Еще в 87-м году начался раскол клуба «Перестройка», это был довольно большой конфликт, люди делились на «радикалов» и «умеренных». Был создан клуб «Демократическая Перестройка», а также группа «Перестройка-88», которая была более радикальной. Я был в радикалах, естественно. Сами радикалы, понятно, были гораздо более маргинальными. Среди умеренных, по определению Нины Брагинской, были в основном «кандидаты наук без подчиненных». «Дворяне-однодворцы советской власти», – я бы так сказал. Они рассчитывали на отсутствие конфронтации со структурами власти. Многие из них были комсомольцами, коммунистами.
Ко мне пришли радикалы и сказали: «Вячек, надо, чтобы ты вступал, иначе нас задавят». Тогда были очень активны Пономарев и Самодуров, они были как бы доминантами в этой группе. Лева Пономарев – доктор наук, и у него достаточно хорошие связи в том окружении, которое было у Андрея Дмитриевича Сахарова. Они с Юрой Самодуровым пошли брать подпись у Сахарова и установился контакт – не столько с Сахаровым, сколько с Боннэр. И это открывало довольно много возможностей. Радикалам в такой работе было сложнее участвовать. Скажем, та же Нина Брагинская, которая год спустя станет доктором наук и так далее – она в это время всего-навсего лифтер, по-моему. Ну какие там возможности? Совсем другие. Юра Самодуров и Пономарев считали, что радикалы дискредитируют движение.
Чем дальше, тем больше, когда Самодуров отправлял письма в разные газеты, он подписывал: «инициатор движения, Юрий Самодуров». Не «Инициативная группа», а всегда лично от себя. Когда одна из этих бумаг была опубликована, он принес мне ее в архив, тогда в 88-м году уже архив М-Био существовал. Он тщательно забелил на всех экземплярах слова «инициатор движения», потому что тогда это воспринималось во всей группе очень негативно. Радикалы сказали мне: «Не дадут нам сдвинуться – вступай. Нам нужно, чтобы кто-то представлял радикалов из влиятельных людей». Вот тогда я и вступил, не в инициативную группу, а уже в формировавшийся оргкомитет.
Надо сказать, что вот тогда же в марте 88-го изменилась позиция умеренных диссидентов: тогда Лариса Богораз, Ковалев, Рогинский пришли в комнатку при ЖЭКе, в одном из Кропоткинских переулочков – там были молодые ребята, которые только-только подключились к движению, рассказывали о «Мемориале». Это произвело хорошее впечатление, и они решили поддерживать движение «Мемориал». А уже где-то в мае-июне уже Рогинский вошел в группу и участвовал в ее работе. Понемногу, я стал замечать, что он уже начал дирижировать этой группой.
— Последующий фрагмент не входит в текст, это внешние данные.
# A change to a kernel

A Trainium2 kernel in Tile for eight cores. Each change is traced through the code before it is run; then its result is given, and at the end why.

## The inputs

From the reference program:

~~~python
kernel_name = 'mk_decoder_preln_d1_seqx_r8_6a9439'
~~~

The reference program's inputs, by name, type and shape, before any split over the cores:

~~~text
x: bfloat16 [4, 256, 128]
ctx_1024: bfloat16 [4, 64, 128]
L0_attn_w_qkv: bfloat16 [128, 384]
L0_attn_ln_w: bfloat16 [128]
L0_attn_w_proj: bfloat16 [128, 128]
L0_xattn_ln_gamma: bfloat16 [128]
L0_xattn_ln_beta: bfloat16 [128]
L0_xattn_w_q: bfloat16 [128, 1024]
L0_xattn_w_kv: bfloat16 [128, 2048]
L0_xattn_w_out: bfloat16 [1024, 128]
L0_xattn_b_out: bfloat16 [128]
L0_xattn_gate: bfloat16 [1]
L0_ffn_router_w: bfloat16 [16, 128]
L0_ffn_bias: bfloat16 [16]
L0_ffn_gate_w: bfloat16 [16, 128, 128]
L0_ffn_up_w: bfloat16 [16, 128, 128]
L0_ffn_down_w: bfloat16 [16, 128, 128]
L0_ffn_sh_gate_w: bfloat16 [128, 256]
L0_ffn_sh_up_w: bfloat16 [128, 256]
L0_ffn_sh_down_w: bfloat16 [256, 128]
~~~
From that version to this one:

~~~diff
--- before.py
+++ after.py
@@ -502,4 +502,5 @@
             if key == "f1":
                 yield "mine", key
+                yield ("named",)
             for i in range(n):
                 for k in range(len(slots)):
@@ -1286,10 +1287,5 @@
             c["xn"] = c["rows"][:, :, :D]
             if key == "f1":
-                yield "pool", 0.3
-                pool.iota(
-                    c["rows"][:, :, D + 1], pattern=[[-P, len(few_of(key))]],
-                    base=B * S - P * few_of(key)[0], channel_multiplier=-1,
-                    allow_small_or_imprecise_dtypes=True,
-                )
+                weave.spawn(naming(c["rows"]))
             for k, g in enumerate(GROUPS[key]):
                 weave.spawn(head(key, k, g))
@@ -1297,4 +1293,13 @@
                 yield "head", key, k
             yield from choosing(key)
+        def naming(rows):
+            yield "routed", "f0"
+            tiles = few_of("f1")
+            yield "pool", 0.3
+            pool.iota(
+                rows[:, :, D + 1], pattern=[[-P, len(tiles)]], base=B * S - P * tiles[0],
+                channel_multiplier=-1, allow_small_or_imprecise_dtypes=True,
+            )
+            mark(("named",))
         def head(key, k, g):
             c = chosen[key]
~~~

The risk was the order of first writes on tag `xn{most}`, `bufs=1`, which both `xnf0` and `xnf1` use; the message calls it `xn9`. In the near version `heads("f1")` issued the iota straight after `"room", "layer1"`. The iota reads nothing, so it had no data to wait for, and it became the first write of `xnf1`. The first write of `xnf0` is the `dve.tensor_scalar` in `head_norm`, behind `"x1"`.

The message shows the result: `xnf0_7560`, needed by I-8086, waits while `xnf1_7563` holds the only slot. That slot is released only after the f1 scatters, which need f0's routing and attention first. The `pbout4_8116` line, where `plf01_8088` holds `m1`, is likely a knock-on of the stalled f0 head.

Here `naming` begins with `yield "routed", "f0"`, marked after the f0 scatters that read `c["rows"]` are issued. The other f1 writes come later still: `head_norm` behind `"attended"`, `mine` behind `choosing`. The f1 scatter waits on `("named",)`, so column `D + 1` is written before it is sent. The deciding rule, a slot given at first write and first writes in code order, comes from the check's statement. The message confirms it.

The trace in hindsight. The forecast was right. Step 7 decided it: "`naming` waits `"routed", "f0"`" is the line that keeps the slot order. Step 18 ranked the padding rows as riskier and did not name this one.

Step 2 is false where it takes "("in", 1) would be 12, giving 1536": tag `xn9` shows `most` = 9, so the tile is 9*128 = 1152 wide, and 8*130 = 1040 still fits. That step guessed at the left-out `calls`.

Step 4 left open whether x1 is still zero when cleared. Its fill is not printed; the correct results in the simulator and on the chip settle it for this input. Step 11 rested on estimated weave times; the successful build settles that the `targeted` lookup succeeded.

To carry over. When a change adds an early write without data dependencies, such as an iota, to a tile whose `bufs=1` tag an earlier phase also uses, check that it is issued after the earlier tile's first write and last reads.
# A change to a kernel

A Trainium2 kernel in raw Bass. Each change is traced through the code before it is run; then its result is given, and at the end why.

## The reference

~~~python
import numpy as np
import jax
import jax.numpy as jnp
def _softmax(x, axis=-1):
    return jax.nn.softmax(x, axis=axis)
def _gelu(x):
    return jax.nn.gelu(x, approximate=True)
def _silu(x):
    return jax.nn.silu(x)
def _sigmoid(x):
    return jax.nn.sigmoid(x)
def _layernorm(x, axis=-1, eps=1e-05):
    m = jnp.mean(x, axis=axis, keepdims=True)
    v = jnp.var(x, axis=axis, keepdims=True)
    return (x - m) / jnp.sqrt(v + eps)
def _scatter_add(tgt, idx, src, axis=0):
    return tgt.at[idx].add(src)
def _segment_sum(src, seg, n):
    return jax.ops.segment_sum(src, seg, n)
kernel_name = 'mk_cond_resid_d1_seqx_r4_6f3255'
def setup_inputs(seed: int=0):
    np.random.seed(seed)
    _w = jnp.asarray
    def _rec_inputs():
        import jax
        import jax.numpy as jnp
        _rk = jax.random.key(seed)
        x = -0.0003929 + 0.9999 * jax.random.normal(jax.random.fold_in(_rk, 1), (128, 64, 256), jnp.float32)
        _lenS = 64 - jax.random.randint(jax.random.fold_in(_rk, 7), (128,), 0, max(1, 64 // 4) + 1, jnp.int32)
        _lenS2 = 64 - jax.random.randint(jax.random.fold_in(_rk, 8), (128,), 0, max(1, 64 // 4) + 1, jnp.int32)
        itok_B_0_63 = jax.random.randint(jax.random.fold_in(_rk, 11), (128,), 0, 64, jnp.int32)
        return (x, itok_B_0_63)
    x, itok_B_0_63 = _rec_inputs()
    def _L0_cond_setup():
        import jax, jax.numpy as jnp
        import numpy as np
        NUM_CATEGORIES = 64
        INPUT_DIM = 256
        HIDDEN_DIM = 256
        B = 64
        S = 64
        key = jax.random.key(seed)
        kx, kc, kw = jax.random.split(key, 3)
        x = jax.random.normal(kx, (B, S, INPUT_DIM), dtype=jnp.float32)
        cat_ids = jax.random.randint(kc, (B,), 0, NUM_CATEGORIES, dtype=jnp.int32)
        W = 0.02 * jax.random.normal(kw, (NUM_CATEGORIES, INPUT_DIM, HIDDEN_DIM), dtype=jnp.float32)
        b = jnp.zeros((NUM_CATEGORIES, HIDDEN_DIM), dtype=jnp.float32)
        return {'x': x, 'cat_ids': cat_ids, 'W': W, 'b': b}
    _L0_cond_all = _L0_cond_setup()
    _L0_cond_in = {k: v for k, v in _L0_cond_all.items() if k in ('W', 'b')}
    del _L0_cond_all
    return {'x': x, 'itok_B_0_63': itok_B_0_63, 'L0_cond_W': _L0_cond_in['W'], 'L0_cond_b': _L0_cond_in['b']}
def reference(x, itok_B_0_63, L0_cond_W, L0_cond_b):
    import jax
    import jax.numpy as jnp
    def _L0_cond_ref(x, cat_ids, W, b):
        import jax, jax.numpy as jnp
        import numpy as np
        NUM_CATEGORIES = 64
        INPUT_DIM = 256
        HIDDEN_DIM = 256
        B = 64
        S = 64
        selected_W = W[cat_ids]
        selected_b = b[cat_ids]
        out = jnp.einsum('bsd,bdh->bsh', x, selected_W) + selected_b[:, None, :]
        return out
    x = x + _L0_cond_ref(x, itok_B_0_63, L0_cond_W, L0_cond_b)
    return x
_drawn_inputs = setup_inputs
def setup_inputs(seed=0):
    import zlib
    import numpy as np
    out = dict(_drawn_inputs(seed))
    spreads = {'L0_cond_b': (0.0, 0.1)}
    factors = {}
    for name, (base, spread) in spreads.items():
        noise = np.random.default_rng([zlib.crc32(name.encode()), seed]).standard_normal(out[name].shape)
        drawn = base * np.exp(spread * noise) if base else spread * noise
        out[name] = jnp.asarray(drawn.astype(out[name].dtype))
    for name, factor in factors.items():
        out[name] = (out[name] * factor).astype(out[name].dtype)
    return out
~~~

И, так как они находили общий язык с Самодуровым и Пономаревым – так сказать, с «умеренными», получалось, что никто другой вообще права голоса не имеет. Когда кто-то пытался возражать, Рогинский произносил сакраментальную фразу: «Вот вы представляете каждый сам себя! А я представляю Движение. За моей спиной Движение». Я все никак не мог понять, о чем он говорит? Кого он может представлять? Я предпочитал поначалу не вступать в споры. А потом выяснилось, что это, оказывается, имеется ввиду диссидентское движение… «Подожди, как ты можешь его представлять?» Вот там-то уж точно говорили, что никаких лидеров в диссидентском движении нет. Каждый раз, когда кто-то говорил о лидерах, диссиденты тут же говорили: «мы не признаем никаких лидеров, у нас лидеров быть не может. И никто нас, естественно, не может представлять». А тут, вдруг, вот так. Когда я все это увидел, я решил, что должен вступить в оргкомитет.
– А каким было участие этих групп в открытой политической деятельности? Года с 87-го и дальше.
– На самом деле, первые штрихи политического участия – это декабрь 88-го года и начало 89-го. Они связаны с выборами на съезд Народных депутатов СССР. Тогда совершенно неполитизированный «Мемориал» включился в поддержку демократически настроенных кандидатов.
Было несколько людей, которые участвовали в деятельности «Мемориала». Если вы помните, в 87-м году был создан Общественный совет, в нем был целый ряд людей, которые стали потом депутатами, и их поддержка была довольно важна для «Мемориала». Особенно важен Афанасьев. Потому что, скажем, Юрий Карякин вошел, по-моему, от Союза писателей, Петров там, еще кто-то. Люди шли по своим группам. А вот Афанасьева нужно было поддержать. В это же время Сахарова прокатили на выборах в Академии наук. И я позвонил ему и говорю: «Андрей Дмитриевич, давайте мы вас выдвинем». Потом мне это будет ставить Елена Боннэр в вину: «Это вы его втянули в политику, если бы он не пошел в политику, он бы жил еще долго». Я думаю, что это очень несправедливое обвинение. Сахаров обязательно бы включился. Благодаря ему очень многое случилось.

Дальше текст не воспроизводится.